Always read the plan before you type terraform apply. That preview is your safety net.
Terraform vs Ansible: when to use which
Terraform and Ansible (a configuration-management tool) are often confused because both are “infrastructure as code.” But they solve different problems, and a real DevOps setup usually uses both.
| Question | Terraform | Ansible |
|---|---|---|
| Main job | Provision infrastructure (create servers, networks, DNS) | Configure what’s inside a server (install Nginx, copy configs, run updates) |
| Style | Declarative (describe the goal) | Mostly procedural (list of tasks to run in order) |
| Tracks state? | Yes, in a state file | No, it checks the live system each run |
| Best at | Standing up cloud resources | Software install + ongoing config |
| Typical use | ”Give me 3 Ubuntu servers and a load balancer" | "On those servers, install and start Nginx” |
The common pattern: Terraform builds the empty servers, then Ansible configures them.
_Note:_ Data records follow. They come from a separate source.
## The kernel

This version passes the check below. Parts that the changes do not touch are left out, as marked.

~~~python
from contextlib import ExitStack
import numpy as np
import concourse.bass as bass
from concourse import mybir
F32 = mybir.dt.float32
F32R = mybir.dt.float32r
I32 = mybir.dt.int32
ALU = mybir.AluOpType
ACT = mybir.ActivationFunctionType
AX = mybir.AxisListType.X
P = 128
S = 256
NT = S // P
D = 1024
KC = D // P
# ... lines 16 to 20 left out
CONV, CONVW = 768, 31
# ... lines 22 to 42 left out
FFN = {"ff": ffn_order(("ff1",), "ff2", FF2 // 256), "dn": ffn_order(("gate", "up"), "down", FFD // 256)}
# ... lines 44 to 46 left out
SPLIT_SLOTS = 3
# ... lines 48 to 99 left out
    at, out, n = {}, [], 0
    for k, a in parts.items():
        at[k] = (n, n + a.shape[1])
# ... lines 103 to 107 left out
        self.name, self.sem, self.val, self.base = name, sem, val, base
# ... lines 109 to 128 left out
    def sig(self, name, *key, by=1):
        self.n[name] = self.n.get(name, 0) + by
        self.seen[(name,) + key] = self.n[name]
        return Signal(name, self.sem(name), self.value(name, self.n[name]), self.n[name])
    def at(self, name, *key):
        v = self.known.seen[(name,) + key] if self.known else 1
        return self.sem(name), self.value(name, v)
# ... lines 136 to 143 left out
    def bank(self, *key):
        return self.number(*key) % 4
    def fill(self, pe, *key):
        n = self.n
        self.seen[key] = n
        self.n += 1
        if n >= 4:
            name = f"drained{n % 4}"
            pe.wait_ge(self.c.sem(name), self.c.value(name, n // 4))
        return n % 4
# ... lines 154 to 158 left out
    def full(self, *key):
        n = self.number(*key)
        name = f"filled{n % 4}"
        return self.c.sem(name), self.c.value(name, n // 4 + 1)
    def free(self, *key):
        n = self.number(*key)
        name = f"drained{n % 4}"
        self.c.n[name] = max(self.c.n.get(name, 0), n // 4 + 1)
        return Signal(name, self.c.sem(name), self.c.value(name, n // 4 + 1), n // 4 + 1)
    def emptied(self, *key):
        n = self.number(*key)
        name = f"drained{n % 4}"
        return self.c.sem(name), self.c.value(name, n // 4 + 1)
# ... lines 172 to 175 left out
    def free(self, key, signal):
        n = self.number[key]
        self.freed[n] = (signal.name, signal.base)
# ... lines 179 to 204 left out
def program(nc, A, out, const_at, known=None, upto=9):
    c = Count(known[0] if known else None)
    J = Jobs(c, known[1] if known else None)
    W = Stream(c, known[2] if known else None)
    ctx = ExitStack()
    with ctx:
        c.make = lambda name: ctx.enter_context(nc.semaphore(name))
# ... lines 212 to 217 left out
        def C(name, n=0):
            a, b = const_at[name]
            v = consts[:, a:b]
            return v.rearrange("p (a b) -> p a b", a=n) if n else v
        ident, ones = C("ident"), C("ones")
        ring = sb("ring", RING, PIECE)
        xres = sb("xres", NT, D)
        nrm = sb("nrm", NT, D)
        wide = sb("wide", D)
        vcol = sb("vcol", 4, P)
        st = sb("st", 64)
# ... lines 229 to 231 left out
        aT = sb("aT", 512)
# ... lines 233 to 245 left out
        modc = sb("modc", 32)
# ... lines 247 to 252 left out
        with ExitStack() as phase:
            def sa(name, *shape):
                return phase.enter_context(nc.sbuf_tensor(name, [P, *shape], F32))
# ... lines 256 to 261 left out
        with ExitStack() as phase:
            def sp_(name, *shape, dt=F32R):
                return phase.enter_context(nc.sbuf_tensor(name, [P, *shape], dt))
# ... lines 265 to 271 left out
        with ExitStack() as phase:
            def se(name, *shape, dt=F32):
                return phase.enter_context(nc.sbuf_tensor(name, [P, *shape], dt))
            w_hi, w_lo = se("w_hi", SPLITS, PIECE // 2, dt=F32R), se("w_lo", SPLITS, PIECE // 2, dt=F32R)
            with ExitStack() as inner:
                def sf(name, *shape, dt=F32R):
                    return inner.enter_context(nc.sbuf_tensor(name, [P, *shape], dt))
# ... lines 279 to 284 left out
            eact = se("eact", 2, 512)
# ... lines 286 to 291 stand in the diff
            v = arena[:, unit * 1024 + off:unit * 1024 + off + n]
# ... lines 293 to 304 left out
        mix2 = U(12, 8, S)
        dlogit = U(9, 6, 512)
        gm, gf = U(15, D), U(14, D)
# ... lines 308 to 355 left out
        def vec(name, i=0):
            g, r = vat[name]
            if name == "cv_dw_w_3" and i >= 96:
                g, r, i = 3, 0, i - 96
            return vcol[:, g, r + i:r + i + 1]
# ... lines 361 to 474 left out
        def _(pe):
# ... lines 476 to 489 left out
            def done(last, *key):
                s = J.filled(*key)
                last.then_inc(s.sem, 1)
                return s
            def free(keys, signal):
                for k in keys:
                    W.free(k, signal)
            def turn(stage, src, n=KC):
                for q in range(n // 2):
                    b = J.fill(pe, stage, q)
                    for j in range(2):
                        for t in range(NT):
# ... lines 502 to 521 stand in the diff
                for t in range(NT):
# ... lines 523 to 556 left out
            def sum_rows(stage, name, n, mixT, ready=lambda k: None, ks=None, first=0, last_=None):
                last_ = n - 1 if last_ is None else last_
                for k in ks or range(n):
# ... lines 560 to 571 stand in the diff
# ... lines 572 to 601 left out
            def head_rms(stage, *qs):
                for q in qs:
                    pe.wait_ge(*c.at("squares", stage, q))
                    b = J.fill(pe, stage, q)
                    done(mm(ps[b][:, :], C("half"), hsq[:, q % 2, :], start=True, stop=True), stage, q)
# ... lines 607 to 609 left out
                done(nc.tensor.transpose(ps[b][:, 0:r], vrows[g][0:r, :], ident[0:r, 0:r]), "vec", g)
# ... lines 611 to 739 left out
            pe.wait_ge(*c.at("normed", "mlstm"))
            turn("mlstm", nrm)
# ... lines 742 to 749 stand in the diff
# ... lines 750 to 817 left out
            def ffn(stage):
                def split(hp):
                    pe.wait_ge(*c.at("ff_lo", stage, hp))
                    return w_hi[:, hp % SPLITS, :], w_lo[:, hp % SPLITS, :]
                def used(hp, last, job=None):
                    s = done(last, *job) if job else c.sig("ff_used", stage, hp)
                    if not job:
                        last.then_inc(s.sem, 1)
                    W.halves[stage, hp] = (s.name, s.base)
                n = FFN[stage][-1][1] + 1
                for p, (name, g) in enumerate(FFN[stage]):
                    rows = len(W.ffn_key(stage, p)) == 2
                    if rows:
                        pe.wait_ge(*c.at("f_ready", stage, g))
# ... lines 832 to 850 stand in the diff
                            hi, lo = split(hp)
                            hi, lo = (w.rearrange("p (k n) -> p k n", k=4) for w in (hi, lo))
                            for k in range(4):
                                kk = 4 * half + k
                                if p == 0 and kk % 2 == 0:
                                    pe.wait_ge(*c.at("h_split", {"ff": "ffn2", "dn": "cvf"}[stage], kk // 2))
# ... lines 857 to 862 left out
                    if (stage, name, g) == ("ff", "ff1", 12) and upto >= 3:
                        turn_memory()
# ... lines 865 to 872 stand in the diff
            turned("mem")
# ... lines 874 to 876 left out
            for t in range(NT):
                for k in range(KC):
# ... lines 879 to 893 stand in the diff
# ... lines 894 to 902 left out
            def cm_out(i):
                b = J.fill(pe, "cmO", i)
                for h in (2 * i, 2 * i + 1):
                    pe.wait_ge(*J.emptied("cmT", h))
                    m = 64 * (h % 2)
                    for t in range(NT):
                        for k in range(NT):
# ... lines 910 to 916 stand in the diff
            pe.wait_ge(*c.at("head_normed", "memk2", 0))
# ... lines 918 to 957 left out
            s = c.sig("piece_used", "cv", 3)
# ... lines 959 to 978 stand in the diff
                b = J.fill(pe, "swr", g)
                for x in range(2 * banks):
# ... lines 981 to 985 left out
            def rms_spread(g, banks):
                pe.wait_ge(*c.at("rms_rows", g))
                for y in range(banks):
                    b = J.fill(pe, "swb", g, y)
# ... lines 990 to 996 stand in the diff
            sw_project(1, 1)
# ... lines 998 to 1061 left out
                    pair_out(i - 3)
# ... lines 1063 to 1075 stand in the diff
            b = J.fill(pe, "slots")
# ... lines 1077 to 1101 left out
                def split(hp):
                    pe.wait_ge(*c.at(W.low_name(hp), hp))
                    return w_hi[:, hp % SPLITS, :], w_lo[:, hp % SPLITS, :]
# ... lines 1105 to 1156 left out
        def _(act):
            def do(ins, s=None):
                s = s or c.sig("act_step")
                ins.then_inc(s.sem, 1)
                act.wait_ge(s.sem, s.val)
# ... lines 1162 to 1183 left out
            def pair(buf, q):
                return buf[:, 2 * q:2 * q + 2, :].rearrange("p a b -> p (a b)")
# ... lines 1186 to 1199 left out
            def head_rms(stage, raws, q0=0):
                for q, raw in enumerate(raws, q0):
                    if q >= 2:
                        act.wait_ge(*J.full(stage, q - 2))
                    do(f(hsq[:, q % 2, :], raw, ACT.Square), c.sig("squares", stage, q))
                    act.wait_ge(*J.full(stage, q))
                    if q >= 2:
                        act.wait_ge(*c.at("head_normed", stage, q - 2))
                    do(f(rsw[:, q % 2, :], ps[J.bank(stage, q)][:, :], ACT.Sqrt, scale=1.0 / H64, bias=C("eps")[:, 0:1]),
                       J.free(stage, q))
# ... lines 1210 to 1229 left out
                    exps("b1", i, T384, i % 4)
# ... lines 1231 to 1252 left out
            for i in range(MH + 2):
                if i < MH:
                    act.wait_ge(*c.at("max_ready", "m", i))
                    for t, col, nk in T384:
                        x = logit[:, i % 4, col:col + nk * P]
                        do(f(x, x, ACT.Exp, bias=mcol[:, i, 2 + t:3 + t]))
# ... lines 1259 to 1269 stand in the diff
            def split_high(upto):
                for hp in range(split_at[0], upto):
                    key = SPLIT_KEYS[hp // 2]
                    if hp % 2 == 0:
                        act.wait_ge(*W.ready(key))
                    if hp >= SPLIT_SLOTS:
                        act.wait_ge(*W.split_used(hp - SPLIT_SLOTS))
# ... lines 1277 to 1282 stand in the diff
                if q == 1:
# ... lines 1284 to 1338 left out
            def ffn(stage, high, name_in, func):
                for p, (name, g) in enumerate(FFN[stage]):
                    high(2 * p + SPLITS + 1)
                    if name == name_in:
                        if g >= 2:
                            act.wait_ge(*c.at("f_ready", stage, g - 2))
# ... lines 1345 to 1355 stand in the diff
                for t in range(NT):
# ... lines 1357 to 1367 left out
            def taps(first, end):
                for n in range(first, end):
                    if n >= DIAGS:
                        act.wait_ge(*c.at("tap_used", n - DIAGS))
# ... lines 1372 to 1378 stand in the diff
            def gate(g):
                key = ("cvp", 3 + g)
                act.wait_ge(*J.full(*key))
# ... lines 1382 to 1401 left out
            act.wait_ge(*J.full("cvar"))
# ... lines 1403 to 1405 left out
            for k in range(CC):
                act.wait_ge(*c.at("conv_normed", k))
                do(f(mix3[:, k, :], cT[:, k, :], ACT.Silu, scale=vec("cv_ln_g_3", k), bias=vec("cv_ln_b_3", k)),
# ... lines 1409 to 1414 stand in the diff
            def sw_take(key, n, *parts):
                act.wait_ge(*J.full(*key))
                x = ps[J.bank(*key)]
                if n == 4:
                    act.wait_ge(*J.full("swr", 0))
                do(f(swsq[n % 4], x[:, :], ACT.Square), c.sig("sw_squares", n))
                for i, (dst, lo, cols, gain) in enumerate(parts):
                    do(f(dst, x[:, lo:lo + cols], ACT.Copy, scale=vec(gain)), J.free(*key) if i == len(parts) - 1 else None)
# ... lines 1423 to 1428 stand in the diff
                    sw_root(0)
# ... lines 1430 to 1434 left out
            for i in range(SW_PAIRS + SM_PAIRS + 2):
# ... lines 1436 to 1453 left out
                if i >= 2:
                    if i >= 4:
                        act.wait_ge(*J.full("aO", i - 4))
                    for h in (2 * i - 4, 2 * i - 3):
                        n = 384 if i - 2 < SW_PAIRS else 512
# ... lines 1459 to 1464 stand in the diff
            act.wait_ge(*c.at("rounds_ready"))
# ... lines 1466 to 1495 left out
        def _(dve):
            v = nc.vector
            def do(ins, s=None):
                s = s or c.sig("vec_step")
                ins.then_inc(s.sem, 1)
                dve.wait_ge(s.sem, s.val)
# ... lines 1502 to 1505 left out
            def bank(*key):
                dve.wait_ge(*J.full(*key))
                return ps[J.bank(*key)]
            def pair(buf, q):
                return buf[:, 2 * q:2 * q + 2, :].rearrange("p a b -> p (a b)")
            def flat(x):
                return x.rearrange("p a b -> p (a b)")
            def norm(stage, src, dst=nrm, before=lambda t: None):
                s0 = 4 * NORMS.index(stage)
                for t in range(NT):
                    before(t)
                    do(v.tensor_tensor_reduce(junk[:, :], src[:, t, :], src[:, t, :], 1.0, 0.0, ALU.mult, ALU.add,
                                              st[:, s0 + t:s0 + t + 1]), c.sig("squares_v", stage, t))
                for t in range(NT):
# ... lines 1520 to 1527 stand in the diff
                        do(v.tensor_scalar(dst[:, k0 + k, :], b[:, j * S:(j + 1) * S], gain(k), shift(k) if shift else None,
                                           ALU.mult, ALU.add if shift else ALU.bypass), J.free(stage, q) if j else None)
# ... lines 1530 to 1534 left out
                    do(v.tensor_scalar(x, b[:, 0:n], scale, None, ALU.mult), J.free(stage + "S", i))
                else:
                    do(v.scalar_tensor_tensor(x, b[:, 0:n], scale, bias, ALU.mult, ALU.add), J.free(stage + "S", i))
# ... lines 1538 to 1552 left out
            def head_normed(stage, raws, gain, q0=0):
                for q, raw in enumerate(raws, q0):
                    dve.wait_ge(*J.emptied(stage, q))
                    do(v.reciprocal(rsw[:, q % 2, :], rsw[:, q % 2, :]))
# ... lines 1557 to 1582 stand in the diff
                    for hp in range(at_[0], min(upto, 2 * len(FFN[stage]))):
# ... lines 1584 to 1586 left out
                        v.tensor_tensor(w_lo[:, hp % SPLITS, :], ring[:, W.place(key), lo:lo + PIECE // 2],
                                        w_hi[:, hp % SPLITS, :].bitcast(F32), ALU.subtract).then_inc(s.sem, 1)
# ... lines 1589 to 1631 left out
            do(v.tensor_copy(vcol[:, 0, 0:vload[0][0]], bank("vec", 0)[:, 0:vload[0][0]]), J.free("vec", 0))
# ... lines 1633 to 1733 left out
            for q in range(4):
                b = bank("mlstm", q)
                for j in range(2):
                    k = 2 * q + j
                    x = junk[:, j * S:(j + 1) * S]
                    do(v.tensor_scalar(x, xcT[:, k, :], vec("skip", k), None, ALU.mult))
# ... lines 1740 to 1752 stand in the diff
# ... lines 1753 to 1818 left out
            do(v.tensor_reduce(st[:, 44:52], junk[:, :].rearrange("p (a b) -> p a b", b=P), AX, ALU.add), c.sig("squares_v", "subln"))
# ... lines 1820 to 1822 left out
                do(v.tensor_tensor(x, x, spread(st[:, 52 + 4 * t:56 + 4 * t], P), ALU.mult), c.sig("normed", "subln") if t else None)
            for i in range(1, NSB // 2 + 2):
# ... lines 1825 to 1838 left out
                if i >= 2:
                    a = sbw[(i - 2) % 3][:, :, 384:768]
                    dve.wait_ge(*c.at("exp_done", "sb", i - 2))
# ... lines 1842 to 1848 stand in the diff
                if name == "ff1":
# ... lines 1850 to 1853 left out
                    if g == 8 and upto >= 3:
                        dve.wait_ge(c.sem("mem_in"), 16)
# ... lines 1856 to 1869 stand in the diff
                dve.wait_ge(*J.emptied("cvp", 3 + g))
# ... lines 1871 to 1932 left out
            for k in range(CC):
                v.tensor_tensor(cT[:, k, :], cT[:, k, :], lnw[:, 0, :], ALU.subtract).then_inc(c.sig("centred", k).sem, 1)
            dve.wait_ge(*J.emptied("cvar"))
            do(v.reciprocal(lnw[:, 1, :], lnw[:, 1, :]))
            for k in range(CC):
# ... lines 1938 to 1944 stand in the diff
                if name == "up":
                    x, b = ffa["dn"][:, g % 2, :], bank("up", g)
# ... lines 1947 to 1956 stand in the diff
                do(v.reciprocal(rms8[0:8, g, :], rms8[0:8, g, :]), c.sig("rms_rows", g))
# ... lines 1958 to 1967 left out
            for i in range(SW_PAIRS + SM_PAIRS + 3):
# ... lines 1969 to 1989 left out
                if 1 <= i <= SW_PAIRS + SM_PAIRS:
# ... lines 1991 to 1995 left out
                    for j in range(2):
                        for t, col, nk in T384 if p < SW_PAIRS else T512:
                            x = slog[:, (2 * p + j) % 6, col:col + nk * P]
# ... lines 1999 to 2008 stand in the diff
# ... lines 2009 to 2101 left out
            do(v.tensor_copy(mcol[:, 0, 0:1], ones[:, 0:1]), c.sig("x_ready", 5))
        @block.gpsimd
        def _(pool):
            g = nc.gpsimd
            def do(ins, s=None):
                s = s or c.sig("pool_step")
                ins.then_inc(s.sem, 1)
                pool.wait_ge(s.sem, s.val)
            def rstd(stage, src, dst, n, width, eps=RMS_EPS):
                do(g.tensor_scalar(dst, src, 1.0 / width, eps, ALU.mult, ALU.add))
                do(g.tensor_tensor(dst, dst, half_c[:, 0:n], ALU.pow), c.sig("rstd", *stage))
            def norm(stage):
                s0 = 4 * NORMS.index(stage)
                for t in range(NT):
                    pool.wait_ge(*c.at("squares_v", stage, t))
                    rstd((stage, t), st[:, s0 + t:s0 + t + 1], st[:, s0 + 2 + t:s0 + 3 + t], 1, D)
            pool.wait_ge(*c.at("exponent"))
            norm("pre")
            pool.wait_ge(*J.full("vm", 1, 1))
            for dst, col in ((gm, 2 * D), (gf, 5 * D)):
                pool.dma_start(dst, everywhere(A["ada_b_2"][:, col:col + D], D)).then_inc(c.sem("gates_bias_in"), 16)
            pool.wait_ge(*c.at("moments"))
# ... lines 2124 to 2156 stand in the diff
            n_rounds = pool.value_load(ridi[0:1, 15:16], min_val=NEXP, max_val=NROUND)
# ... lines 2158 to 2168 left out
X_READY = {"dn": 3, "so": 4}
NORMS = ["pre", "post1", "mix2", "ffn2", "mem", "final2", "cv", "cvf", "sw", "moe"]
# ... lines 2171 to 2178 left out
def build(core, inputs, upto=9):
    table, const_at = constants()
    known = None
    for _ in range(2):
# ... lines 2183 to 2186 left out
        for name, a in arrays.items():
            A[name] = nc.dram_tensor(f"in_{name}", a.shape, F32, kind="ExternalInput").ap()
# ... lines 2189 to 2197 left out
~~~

Use Terraform for creating the box, and Ansible for setting up the box.
Best practices
- Keep all
.tffiles in Git and review changes through pull requests, just like application code. - Always run
terraform planand read the output beforeterraform apply— never apply blind. - Store state remotely (S3 + DynamoDB locking, or Terraform Cloud) for any team project; never commit
terraform.tfstateto Git. - Pass secrets like API tokens through environment variables (
TF_VAR_do_token) or a secrets manager, not hardcoded in files. - Pin provider and Terraform versions so builds are reproducible across machines.
- Use Terraform for provisioning and a config tool like Ansible for in-server setup — pick the right tool for each job instead of forcing one to do both.